- Cover of The Spire #1, showing Shå

Publication information
- Publisher: Boom! Studios
- Format: Limited series
- Genre: Fantasy, mystery;
- No. of issues: 8

Creative team
- Written by: Simon Spurrier
- Artist: Jeff Stokely
- Letterer: Steve Wands
- Colorist: André May

= The Spire (comics) =

The Spire is an American weird fantasy / mystery comics series written by Simon Spurrier and drawn by Jeff Stokely. The eight-issue limited series has been published since 2015 by Boom! Studios. The series was nominated for an Eisner Award in 2016 for “Best Limited Series”.

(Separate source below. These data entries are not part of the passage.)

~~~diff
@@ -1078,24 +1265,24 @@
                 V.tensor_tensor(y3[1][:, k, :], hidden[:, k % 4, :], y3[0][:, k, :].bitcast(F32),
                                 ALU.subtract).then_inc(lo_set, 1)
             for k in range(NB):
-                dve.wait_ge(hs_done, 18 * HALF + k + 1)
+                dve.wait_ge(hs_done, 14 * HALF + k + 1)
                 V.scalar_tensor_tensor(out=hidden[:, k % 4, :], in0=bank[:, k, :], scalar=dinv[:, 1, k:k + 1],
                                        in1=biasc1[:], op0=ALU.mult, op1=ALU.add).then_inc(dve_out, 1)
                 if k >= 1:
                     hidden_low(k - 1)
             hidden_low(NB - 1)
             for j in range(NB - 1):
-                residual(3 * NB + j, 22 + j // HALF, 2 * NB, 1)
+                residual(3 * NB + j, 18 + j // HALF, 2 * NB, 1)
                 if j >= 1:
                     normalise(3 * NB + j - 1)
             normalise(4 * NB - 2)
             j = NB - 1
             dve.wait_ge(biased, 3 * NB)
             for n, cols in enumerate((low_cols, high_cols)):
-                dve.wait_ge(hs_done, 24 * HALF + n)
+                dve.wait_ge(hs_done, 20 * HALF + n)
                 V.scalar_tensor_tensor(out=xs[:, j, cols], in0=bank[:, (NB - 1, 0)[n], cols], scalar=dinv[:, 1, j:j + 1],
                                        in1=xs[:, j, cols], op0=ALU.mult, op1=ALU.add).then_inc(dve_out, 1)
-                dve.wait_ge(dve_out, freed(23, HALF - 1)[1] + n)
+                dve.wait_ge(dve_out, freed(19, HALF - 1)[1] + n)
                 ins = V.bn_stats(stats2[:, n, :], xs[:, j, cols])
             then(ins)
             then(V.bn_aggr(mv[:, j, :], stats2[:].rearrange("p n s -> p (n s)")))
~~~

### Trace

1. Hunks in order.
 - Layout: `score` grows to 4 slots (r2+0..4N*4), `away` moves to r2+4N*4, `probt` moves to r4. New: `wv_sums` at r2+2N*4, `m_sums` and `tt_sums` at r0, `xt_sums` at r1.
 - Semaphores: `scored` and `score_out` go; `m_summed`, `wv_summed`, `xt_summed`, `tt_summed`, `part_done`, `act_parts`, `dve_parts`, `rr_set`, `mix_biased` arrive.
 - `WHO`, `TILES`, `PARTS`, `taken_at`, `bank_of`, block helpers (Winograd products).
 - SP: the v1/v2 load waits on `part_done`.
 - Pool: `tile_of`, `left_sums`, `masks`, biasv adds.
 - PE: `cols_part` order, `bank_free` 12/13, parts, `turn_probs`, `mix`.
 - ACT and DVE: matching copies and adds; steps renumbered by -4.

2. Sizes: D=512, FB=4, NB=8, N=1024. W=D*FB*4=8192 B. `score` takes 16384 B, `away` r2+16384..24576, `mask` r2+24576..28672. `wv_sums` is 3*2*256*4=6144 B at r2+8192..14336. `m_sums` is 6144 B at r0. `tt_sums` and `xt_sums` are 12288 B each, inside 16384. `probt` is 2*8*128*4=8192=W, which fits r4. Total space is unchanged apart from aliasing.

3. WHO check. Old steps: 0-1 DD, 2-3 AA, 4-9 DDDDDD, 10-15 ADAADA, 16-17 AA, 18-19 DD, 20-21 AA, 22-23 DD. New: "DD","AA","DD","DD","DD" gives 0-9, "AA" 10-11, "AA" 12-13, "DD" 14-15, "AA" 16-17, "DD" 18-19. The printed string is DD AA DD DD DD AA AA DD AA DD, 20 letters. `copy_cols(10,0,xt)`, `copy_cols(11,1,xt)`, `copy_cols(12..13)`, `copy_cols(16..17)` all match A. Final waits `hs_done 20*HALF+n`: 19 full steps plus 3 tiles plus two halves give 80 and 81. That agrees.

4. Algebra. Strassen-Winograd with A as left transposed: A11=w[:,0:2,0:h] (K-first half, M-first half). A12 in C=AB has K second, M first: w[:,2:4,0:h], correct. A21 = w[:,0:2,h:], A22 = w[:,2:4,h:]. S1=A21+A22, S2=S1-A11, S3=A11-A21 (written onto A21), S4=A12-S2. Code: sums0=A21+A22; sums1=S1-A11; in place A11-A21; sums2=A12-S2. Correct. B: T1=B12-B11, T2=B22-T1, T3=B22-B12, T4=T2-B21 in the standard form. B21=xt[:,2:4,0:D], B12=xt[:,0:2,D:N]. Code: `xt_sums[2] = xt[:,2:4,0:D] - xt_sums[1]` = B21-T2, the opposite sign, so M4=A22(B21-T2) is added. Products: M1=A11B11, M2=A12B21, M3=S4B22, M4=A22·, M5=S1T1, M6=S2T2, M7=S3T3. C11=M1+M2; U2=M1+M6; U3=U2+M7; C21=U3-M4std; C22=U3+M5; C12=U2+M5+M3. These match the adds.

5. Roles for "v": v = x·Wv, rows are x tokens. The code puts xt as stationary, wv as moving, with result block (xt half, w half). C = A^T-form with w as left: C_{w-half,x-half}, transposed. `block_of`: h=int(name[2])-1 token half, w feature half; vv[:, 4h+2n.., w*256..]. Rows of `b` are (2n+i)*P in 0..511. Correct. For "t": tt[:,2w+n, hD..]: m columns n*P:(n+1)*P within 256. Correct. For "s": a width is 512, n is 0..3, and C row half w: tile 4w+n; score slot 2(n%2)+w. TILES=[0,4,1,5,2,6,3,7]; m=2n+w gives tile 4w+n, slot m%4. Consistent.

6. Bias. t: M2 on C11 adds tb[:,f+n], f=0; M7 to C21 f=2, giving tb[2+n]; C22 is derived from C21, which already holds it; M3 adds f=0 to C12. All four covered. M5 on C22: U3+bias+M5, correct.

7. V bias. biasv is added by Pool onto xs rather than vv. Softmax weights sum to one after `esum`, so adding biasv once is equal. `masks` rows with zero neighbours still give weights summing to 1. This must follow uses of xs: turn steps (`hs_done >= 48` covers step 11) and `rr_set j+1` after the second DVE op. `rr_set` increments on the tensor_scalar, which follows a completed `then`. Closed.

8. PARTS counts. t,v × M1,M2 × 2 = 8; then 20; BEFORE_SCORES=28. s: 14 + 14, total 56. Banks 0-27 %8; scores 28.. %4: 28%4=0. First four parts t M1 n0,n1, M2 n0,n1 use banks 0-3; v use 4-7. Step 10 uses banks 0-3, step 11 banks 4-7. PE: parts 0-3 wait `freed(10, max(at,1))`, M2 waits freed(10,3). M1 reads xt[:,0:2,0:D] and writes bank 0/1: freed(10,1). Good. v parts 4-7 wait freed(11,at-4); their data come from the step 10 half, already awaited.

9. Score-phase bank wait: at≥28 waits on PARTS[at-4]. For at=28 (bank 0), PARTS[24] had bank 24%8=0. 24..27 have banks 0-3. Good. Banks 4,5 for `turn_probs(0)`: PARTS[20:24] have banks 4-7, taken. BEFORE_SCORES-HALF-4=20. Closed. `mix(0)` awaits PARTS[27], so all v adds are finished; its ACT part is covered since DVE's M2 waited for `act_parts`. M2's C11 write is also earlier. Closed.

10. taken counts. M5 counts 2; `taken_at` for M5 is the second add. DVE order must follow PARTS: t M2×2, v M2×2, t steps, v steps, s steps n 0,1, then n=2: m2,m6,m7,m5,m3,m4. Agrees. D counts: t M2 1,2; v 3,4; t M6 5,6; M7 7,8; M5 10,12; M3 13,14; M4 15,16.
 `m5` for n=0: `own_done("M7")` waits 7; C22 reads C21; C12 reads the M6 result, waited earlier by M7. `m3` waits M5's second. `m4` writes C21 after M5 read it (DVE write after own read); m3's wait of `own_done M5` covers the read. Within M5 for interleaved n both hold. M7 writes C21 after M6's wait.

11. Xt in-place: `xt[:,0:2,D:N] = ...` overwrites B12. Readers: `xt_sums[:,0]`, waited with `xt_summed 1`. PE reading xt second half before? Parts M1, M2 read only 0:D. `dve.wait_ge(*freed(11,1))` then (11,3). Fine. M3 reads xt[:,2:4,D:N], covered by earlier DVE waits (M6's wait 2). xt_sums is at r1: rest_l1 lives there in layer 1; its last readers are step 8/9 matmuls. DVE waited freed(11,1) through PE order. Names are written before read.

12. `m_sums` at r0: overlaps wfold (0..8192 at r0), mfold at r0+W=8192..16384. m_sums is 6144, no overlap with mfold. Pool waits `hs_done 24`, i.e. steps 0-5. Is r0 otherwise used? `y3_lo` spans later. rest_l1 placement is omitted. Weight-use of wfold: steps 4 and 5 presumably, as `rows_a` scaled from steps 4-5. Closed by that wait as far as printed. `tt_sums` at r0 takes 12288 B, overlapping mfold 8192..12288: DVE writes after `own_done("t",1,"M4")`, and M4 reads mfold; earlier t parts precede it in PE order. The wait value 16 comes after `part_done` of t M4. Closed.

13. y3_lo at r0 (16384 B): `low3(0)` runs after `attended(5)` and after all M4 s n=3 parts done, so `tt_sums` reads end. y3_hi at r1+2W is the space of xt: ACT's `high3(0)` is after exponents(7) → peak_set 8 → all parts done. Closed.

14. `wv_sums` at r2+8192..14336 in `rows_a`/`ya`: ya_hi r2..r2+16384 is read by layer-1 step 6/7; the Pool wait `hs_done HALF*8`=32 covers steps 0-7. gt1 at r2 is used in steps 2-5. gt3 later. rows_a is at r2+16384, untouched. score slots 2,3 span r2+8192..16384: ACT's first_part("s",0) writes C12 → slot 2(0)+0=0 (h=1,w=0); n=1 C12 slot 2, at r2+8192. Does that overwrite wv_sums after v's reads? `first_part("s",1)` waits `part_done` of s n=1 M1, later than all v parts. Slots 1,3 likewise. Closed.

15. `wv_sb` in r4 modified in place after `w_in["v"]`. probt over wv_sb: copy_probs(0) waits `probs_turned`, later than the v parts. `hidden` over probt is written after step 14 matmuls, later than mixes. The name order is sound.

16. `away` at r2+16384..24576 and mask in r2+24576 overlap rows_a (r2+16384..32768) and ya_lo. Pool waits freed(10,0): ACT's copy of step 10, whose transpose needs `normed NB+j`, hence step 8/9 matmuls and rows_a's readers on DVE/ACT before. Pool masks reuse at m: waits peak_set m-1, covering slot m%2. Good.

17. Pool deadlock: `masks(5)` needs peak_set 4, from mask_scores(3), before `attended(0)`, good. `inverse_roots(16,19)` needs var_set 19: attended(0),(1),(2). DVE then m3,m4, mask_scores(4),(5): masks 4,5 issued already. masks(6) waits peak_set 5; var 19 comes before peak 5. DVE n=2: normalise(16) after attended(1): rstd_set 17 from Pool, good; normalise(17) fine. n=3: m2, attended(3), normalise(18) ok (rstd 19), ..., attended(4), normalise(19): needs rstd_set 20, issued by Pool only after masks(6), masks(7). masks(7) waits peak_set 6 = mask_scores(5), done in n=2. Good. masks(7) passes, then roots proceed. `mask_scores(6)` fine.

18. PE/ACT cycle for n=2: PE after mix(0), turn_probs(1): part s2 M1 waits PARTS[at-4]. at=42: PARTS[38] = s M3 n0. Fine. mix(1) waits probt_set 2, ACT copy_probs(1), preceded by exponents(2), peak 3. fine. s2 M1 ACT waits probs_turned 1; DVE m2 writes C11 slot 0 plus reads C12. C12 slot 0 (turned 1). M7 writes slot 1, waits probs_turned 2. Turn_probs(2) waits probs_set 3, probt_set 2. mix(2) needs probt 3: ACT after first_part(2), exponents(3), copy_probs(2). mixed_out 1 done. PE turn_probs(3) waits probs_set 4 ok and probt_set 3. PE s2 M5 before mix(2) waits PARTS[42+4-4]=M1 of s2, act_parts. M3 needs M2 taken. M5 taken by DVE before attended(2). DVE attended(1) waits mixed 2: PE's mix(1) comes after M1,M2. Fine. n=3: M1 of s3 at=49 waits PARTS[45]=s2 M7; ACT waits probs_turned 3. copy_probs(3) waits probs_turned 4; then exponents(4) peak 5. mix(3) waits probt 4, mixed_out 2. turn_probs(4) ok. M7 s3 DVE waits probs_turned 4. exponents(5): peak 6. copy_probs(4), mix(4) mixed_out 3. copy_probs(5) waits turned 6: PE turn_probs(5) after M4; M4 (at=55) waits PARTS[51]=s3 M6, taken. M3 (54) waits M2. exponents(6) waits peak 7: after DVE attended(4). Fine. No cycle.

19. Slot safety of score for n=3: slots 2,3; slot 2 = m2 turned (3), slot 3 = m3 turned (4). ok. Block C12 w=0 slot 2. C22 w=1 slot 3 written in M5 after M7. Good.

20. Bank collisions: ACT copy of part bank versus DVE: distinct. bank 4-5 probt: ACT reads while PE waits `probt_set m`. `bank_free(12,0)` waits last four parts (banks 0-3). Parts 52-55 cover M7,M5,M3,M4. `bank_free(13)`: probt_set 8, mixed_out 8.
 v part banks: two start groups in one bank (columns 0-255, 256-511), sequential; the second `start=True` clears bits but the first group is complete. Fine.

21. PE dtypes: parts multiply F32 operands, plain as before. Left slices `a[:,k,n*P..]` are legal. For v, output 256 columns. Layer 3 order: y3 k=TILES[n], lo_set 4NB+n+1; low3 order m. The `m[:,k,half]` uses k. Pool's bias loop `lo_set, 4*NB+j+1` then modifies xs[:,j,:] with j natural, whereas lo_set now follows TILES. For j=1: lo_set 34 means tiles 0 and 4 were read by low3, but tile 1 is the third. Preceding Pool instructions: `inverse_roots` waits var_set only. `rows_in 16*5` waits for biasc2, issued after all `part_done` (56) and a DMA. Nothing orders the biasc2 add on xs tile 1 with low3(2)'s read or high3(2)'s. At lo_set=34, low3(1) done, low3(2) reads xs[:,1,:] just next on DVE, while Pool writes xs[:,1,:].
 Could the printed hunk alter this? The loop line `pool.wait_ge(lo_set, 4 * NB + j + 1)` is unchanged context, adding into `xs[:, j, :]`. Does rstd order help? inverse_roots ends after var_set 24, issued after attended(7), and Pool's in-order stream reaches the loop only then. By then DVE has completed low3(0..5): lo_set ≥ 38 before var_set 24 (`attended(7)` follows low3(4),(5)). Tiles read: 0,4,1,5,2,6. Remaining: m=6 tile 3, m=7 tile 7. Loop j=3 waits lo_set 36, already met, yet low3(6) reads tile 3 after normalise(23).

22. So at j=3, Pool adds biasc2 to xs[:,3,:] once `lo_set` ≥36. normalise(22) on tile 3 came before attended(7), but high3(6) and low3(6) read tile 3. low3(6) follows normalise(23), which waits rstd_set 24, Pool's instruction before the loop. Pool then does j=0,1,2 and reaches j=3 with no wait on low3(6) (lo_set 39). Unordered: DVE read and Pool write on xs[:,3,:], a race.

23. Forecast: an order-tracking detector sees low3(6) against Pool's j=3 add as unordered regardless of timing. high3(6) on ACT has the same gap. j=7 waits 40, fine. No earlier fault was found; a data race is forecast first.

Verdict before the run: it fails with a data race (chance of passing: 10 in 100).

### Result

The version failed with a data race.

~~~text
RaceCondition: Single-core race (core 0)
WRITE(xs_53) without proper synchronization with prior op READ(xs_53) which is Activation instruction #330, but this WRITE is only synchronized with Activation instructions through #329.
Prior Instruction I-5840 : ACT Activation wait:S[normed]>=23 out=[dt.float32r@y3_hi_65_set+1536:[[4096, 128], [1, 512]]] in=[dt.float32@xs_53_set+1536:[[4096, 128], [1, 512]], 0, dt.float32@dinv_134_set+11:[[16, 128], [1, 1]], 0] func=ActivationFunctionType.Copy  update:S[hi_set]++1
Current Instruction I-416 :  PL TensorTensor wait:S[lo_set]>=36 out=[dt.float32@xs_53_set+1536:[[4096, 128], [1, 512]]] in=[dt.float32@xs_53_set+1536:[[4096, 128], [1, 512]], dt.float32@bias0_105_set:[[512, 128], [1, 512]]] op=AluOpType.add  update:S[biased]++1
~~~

It is set in the titular Spire, a vast city in the middle of a deadly wasteland, locked in war with religious zealots and riven by the tension between its rulers and the underclass of "Sculpted", humans who have been hybridized with nonhuman biology. The protagonist is Shå, the city's captain of police, who investigates a series of murders of aristocrats at a time when a new Baroness is crowned and the city's internal and external conflicts are about to come to a head.

Spurrier described the recipe for the series as "one part 'Mad Max,' one part 'Bladerunner,' one part 'Dark Crystal,' one part nutfuck insanity". Paste Magazine characterized the "beguiling" comic as inspired by China Miéville's Bas-Lag and Jeff VanderMeer's Ambergris in creating a world where "the fantastical aspects don’t mitigate the worst aspects of human nature".